Because of Dr. Maes, these agents are already skittering around the Web in increasing numbers. Her first commercial release of bots occurred in 1995, when she launched Firefly Network. Firefly agents perform what Dr. Maes calls an "electronic word of mouth" function for its users, who are consumer-shoppers. The technical name for this, collaborative filtering, refers to the bots' ability to provide an individual consumer with customized recommendations for products like compact disks, books, and videos, based on his or her past purchasing or browsing behavior. Most good portals and retail sites now use some form of collaborative filtering, which enables sites to greet visitors by name and steer each person to individually targeted product suggestions.
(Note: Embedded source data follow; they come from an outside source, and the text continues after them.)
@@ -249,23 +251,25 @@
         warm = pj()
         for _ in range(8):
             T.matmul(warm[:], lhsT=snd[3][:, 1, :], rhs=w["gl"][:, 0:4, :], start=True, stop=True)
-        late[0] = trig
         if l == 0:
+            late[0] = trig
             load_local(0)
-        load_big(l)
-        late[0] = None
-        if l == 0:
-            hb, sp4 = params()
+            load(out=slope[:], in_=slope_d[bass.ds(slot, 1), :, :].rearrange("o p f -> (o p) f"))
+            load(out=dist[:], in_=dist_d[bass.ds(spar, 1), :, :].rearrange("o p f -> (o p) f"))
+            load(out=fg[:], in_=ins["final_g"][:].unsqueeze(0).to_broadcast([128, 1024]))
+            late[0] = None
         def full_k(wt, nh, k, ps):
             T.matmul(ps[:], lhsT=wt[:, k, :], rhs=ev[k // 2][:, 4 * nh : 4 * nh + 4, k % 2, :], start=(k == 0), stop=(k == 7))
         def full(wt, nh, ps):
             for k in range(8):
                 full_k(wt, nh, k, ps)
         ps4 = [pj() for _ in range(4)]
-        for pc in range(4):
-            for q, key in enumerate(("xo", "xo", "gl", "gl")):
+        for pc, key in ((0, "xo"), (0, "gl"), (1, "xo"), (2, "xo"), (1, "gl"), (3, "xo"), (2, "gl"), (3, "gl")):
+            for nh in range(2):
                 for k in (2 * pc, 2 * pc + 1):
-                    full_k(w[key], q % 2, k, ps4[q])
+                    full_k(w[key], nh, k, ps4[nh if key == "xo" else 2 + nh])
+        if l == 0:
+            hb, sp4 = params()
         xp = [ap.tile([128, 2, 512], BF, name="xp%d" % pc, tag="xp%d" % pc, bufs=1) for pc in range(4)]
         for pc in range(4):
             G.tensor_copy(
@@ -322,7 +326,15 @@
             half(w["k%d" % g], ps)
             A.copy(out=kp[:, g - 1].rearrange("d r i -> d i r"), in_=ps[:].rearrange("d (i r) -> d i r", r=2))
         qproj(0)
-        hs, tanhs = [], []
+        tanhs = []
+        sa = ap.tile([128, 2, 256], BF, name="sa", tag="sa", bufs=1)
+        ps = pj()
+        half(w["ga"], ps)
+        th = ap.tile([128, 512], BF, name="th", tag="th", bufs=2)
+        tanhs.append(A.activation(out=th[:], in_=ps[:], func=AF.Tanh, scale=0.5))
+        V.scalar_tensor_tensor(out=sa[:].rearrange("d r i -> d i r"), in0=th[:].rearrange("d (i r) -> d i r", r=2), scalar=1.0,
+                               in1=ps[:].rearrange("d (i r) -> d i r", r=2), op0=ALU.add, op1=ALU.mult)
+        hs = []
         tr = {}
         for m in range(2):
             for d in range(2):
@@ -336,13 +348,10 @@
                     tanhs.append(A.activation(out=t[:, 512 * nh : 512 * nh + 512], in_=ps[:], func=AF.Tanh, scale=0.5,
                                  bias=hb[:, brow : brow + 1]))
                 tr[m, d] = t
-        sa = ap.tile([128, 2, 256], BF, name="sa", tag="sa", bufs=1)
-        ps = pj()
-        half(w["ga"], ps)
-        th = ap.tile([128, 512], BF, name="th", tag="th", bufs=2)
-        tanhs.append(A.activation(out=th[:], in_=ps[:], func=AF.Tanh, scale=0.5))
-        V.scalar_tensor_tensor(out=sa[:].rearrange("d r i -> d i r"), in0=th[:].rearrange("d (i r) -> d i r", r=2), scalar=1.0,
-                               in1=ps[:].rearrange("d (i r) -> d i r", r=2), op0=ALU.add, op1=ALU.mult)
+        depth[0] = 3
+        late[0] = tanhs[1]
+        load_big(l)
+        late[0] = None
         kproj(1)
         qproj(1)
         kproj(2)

Although a founder of Firefly, Dr. Maes initially worked there only one day a week and never served as chief executive. She adamantly refuses to get involved in the operational side of her business forays, finding excitement in generating ideas and in watching a company evolve during its first six months. But through her contacts she helped Firefly consummate a deal with Microsoft, which bought Firefly in a stock swap for $40 million in 1998. (Dr. Maes won't say how much she pocketed in the Microsoft deal.)
Before this deal, Firefly had negotiated an exclusive agreement with Barnes & Noble, allowing the bookseller to use its collaborative filtering technology on the B&N Web site. Seeing Firefly hook up with Barnes & Noble spurred Amazon.com Inc. to find its own partner, and Amazon soon signed a deal with a startup named Net Perceptions Inc., which was founded a year after Firefly and uses similar collaborative filtering agents. As Amazon's popularity soared, so did the value of Net Perceptions. Net Perceptions went public in 1999; its share price reached about $60 in January 2000, giving the company a market capitalization of more than $1.7 billion. Even after slipping to $17 per share in June, Net Perceptions is still worth nearly $400 million — 10 times what Microsoft paid for Firefly. Had Firefly waited a bit longer to close the Microsoft deal, instead of jumping into the arms of the first suitor with cash, it might have sold for a higher price.